# Source material:
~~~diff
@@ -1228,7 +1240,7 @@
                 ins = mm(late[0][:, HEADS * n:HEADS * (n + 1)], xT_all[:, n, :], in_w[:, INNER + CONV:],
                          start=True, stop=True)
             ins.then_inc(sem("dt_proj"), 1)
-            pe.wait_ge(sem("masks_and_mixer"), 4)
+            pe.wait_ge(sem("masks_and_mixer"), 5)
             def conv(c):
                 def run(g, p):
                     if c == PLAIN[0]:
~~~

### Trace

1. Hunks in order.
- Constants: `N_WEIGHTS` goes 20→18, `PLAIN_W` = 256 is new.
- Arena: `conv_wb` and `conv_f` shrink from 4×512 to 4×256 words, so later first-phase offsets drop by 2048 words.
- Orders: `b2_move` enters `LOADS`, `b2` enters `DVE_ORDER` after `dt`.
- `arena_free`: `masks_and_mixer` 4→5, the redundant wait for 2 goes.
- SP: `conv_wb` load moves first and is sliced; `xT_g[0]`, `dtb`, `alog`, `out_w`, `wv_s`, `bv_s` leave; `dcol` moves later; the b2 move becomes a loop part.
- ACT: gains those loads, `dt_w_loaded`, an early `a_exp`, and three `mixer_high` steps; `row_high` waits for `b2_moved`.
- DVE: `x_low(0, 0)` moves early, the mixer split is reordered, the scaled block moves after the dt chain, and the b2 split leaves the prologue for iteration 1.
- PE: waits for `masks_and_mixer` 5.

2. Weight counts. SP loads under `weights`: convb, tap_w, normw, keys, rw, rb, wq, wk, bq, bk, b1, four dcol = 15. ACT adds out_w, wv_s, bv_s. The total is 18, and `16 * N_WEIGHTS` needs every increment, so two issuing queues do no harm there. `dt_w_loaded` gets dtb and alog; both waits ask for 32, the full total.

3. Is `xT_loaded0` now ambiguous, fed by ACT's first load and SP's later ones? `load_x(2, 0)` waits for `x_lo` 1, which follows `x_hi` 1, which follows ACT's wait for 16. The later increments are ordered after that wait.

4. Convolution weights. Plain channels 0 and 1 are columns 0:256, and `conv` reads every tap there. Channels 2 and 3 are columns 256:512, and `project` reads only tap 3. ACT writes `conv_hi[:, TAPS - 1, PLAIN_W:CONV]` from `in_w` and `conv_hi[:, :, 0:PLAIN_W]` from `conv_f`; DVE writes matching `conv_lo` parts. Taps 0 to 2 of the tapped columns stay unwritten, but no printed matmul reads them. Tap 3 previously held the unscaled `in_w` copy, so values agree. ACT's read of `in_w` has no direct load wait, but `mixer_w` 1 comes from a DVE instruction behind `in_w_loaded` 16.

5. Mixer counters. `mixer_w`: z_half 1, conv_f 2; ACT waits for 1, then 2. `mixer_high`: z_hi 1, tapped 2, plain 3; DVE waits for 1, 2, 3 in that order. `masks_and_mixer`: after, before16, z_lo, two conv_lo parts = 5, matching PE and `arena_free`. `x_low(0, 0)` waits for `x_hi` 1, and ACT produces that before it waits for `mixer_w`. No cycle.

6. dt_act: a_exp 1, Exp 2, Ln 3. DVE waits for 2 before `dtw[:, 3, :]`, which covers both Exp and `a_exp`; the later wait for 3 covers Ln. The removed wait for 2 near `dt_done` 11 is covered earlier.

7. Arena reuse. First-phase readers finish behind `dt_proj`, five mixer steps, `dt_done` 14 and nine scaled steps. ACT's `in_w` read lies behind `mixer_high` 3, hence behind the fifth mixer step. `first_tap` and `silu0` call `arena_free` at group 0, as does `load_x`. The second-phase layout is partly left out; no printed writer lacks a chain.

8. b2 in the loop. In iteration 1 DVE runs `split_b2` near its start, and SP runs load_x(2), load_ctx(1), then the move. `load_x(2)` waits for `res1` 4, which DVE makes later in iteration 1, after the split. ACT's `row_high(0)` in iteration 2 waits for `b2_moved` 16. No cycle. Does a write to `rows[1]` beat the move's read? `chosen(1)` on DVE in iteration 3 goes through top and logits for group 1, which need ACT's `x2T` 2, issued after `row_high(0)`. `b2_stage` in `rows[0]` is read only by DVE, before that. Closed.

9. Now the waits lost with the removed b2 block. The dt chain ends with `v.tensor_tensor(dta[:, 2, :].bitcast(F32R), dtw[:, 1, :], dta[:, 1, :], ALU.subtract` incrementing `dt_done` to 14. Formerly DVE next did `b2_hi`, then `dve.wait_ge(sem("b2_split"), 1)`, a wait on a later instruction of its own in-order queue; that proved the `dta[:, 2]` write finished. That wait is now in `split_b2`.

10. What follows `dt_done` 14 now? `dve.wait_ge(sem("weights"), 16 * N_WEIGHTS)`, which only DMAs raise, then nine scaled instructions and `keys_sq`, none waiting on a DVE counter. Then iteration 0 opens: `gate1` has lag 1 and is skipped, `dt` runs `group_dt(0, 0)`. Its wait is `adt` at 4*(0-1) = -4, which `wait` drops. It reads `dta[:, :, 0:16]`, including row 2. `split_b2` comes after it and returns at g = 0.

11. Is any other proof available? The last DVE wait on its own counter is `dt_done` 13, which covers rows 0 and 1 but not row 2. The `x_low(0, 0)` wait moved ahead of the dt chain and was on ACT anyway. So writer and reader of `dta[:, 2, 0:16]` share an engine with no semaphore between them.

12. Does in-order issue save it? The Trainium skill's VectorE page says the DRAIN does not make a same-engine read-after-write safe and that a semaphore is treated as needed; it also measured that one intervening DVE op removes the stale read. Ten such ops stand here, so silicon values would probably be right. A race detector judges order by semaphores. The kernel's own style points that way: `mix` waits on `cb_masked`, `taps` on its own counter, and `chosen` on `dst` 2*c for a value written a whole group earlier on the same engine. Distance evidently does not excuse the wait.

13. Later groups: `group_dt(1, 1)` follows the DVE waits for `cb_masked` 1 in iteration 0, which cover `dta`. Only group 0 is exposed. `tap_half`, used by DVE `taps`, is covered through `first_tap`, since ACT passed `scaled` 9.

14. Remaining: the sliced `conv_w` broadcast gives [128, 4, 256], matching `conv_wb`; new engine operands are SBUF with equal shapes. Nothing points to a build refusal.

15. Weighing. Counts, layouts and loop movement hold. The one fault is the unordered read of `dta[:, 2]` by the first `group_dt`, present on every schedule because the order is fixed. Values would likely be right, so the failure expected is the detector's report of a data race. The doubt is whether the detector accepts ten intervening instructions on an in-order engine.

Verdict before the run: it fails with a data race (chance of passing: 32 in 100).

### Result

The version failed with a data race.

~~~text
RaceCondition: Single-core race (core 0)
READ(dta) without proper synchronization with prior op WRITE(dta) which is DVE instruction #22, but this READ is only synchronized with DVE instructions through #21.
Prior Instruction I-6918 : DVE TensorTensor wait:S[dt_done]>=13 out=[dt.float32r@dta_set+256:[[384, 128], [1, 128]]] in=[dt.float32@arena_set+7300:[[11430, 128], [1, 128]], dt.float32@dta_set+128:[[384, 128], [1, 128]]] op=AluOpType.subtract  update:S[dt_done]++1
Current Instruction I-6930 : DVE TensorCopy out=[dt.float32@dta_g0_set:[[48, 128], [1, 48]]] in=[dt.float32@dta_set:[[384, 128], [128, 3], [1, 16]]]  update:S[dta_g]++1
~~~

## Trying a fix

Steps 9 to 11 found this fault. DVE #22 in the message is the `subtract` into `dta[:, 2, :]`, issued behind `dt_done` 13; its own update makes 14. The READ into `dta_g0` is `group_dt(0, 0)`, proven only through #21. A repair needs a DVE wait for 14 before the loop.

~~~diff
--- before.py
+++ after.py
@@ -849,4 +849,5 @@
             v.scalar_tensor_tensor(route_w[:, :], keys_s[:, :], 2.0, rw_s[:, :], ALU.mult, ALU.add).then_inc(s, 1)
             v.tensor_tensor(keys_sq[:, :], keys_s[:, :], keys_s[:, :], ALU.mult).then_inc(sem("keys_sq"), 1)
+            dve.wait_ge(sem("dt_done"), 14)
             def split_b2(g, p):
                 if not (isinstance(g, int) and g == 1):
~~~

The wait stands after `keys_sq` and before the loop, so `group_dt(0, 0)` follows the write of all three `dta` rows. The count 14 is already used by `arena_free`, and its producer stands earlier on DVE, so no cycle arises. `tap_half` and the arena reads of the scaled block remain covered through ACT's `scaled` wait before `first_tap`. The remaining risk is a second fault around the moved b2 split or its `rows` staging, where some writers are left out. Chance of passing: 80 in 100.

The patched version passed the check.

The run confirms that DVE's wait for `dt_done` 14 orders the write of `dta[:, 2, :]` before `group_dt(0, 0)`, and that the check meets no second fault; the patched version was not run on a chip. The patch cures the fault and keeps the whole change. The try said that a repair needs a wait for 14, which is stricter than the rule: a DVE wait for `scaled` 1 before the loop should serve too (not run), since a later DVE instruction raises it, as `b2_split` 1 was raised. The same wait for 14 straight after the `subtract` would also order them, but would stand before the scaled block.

# Task statement:
Of the lines above, retype only those from the line containing "- PE: waits" through the line containing "after that wait.", including both, exactly.

# The completed task:
- PE: waits for `masks_and_mixer` 5.

2. Weight counts. SP loads under `weights`: convb, tap_w, normw, keys, rw, rb, wq, wk, bq, bk, b1, four dcol = 15. ACT adds out_w, wv_s, bv_s. The total is 18, and `16 * N_WEIGHTS` needs every increment, so two issuing queues do no harm there. `dt_w_loaded` gets dtb and alog; both waits ask for 32, the full total.

3. Is `xT_loaded0` now ambiguous, fed by ACT's first load and SP's later ones? `load_x(2, 0)` waits for `x_lo` 1, which follows `x_hi` 1, which follows ACT's wait for 16. The later increments are ordered after that wait.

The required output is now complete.